Roos en graven: E. du Perron (1899-1940)
Nadat de fotograaf en ik de grafstenen van Lucebert en Adriaan Roland Holst te grazen hadden genomen, bleven we nog even op de weelderige begraafplaats hangen: Bergen biedt meer. Ook Charles Edgar du Perron namelijk, kortweg Eddy, vond (geheel ongepland) zijn laatste rustplaats in het Noord-Hollandse dorp.
De fotograaf trok zijn toestel alweer tevoorschijn maar ik was wat afgeleid: naast de steen gezeten dacht ik niet over sterven in Bergen maar aan geld. Vandaar die weemoedige blik.
Na de middelbare school ging ik als literatuurliefhebber en veellezer natuurlijk Nederlands studeren, in Groningen. Wellicht wat naïef, maar ik had verwacht bij die studie veel gelijkgestemden te zullen aantreffen. Dat viel ietwat tegen. Mijn medestudenten waren erg aardig, maar literatuur? Nee.
Op een goede dag ging ik met een van mijn kersverse vriendinnen mee naar haar moeder en stiefvader in Leeuwarden. Zomaar, om eens in een andere stad uit te gaan. Terwijl wij ons in korte rokjes hulden, viel het me op dat er wel erg veel boeken in huis stonden. Mooie, in leer gebonden uitgaven. Erg veel van Menno ter Braak. En erg veel van E. du Perron. Die van Ter Braak bleken veelal te zijn gesigneerd… voor zijn vriend Eddy. Dit was niet zomaar een collectie, dit was de hoogsteigen boekenkast van E. Du Perron. Ik kon wel juichen. De stiefvader van de vriendin bleek Du Perrons zoon Alain te zijn en die wilde met alle plezier over zijn vader vertellen en de boeken laten zien. Welwillend liet hij me alles bepotelen, maar ik durfde niet te zeggen dat ik Du Perrons meesterwerk Het land van herkomst nooit gelezen had.

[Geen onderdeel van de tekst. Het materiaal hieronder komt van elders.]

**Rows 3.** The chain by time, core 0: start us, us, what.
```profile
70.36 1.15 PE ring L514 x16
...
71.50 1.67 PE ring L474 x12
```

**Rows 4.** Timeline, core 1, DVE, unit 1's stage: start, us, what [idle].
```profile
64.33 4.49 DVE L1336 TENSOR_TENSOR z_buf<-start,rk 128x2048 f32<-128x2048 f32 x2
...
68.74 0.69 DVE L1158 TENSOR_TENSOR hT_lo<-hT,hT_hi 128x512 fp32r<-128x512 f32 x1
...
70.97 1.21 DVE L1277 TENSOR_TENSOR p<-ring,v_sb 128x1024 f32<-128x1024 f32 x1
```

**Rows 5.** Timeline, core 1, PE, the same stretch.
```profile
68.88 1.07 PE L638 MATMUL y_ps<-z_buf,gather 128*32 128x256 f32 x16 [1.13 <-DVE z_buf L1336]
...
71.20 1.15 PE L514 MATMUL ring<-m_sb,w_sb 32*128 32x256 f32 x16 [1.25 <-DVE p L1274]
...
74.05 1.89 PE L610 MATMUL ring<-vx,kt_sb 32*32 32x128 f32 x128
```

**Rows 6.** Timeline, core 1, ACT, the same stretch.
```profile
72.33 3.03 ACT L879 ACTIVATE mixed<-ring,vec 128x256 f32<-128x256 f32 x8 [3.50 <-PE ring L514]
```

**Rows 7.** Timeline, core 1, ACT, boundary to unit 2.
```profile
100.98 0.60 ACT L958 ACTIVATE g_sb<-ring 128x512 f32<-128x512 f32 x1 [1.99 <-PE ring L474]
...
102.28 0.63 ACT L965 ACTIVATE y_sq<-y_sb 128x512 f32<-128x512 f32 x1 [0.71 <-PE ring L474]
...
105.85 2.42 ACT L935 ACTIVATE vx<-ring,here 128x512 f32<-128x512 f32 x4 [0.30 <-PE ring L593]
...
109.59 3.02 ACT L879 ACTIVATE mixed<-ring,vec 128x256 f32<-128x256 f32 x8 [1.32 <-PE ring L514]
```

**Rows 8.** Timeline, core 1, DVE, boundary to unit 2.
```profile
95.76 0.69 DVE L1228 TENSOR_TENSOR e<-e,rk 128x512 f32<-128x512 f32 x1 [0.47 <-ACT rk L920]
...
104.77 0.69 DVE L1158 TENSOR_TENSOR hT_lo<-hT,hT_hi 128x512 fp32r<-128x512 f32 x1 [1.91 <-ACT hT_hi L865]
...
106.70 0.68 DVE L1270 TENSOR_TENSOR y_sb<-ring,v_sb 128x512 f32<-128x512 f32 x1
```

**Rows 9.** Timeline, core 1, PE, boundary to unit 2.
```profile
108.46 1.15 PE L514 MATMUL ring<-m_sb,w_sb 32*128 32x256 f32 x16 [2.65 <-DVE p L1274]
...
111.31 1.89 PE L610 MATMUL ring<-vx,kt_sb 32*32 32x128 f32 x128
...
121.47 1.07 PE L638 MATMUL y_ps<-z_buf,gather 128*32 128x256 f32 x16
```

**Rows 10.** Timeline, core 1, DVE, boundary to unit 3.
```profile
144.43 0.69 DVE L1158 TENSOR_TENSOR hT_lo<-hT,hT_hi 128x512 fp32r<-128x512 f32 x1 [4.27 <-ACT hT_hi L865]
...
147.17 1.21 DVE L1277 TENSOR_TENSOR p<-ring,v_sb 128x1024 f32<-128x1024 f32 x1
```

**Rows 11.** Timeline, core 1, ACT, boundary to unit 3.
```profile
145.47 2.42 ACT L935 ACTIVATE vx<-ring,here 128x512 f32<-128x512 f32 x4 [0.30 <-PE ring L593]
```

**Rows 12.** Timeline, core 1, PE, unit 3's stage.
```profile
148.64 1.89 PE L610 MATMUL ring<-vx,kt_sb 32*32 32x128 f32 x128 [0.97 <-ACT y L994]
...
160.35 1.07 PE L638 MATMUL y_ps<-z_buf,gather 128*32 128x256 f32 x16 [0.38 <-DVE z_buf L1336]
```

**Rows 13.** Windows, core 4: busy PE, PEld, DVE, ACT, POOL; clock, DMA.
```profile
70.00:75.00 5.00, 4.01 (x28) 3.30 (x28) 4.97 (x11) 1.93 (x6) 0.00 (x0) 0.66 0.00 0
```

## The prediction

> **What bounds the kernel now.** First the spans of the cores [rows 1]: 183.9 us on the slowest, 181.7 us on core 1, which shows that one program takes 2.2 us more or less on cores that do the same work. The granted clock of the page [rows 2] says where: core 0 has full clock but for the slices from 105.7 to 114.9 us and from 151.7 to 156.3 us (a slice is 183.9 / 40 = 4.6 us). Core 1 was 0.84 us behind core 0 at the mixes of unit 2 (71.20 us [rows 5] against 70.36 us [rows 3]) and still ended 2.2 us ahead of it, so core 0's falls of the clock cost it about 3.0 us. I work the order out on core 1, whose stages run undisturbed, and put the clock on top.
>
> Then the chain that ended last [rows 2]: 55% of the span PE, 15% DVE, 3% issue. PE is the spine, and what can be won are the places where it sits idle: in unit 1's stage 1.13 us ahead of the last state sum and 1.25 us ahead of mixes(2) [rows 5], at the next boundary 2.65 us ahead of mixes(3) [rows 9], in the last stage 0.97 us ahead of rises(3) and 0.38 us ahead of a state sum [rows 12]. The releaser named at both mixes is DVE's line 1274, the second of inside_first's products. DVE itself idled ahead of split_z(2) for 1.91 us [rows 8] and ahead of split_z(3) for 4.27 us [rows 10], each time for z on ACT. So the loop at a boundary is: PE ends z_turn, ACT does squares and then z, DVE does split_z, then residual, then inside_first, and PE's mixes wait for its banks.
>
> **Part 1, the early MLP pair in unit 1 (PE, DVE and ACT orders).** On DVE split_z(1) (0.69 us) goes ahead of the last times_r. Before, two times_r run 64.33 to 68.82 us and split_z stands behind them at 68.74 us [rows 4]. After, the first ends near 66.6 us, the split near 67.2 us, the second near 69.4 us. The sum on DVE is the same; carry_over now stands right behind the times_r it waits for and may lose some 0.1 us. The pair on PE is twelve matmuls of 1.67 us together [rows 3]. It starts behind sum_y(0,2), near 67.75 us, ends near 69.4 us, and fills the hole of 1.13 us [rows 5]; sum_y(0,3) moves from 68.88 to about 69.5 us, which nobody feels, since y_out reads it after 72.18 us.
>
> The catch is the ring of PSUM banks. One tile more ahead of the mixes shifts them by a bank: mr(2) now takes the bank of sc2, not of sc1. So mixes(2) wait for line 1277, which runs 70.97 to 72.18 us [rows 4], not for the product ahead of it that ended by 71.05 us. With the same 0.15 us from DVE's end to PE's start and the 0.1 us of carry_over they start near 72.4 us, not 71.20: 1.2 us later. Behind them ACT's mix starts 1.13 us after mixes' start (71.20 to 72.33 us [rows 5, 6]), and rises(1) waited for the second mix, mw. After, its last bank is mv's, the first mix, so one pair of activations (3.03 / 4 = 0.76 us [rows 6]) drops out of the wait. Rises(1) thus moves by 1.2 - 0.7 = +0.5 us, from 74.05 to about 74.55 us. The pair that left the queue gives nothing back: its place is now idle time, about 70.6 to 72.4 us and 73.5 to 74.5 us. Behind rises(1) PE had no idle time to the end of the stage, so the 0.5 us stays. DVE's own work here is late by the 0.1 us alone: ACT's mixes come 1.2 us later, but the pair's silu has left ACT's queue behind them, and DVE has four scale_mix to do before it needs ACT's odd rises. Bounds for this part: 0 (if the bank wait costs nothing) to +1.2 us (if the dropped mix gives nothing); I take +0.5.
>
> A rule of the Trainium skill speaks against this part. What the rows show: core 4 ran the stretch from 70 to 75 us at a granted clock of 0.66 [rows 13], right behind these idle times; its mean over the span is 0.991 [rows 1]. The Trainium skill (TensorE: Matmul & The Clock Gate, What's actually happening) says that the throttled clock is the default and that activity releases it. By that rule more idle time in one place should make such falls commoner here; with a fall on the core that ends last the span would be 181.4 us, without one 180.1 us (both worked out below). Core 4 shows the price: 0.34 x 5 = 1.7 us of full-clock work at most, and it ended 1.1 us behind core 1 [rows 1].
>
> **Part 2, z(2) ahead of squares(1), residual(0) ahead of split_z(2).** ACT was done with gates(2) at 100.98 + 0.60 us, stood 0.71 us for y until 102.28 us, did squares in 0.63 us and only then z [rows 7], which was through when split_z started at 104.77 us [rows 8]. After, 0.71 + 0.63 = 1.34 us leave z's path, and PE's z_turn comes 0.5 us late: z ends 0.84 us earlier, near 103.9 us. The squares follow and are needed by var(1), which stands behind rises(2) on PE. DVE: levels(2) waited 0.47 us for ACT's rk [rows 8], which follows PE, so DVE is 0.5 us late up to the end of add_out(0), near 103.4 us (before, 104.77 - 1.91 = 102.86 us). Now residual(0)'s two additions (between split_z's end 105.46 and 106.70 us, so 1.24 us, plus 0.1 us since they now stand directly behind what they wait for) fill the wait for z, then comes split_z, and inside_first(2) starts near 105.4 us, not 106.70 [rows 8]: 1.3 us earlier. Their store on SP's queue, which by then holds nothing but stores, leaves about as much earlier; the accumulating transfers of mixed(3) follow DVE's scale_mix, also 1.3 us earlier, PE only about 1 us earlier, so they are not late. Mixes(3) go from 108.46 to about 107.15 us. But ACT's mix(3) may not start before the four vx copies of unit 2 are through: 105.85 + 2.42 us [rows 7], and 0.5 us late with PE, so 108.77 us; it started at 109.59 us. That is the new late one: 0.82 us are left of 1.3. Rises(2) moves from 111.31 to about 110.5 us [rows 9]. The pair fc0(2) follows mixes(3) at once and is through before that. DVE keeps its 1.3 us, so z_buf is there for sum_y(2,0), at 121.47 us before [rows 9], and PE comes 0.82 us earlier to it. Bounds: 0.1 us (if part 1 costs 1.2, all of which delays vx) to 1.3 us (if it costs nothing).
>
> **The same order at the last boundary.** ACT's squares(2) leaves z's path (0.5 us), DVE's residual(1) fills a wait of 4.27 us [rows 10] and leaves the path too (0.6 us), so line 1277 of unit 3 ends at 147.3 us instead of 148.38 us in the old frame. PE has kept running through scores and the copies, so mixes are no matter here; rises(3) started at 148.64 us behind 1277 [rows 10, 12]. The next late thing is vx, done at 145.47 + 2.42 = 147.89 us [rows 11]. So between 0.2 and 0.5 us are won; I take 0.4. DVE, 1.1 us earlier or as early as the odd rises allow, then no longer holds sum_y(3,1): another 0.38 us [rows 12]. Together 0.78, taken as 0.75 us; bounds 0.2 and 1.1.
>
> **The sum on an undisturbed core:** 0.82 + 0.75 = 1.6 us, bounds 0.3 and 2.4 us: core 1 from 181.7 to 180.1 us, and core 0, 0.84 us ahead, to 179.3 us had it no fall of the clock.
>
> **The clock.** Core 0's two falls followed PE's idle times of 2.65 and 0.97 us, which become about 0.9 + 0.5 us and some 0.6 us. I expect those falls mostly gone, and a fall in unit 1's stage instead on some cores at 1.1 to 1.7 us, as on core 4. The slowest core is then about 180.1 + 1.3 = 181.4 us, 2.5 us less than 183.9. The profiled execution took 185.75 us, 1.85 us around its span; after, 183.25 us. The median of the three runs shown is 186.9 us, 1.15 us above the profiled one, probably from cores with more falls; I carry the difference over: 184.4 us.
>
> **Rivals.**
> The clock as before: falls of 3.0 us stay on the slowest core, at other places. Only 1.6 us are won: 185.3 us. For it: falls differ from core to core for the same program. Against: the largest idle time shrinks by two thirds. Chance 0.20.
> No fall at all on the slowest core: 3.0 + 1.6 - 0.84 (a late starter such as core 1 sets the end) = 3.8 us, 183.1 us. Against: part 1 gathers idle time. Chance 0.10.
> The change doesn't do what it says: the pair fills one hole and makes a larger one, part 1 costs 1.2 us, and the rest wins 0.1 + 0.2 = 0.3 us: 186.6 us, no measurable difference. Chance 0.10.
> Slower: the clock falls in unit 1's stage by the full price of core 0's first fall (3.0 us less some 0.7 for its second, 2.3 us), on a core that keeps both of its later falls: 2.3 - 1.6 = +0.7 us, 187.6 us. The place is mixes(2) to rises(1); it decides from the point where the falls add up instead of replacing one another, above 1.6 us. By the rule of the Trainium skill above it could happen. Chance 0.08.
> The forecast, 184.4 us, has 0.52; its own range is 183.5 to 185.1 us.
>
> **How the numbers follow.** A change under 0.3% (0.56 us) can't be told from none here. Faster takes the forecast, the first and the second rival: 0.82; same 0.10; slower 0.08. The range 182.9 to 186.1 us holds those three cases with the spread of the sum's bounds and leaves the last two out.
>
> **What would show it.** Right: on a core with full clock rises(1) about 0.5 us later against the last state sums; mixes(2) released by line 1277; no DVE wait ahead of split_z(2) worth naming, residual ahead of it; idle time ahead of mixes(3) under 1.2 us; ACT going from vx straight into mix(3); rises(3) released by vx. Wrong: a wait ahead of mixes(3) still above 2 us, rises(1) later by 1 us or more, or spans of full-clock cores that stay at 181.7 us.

Enkele weken later bracht ik mijn ouders een bezoek. Ik was het gewend om altijd wat boeken van mijn vader mee te jatten (student! geldgebrek!) en ditmaal viel mijn oog vanzelfsprekend op Het land van herkomst. Dat ging dus mooi in de weekendtas. En hoewel mijn vader dondersgoed in de gaten had dat er af en toe iets uit zijn kast verdween en na verloop van tijd mijn tas bij vertrek aan een strenge controle werd onderworpen, had ik dit exemplaar toch maar mooi te pakken.
Met veel genoegen begon ik te lezen, Du Perron bleek beslist geen straf, maar écht gelukkig en enthousiast werd ik pas rond pagina 350: daar kleefden tussen de bladzijden een reeds lang verlopen staatslot en twee briefjes van honderd gulden. In het boek verstopt en vergeten.
Daar moest ik aan denken in Bergen, dat ik met recht kan zeggen dat het lezen van Du Perron mijn leven in vele opzichten heeft verrijkt.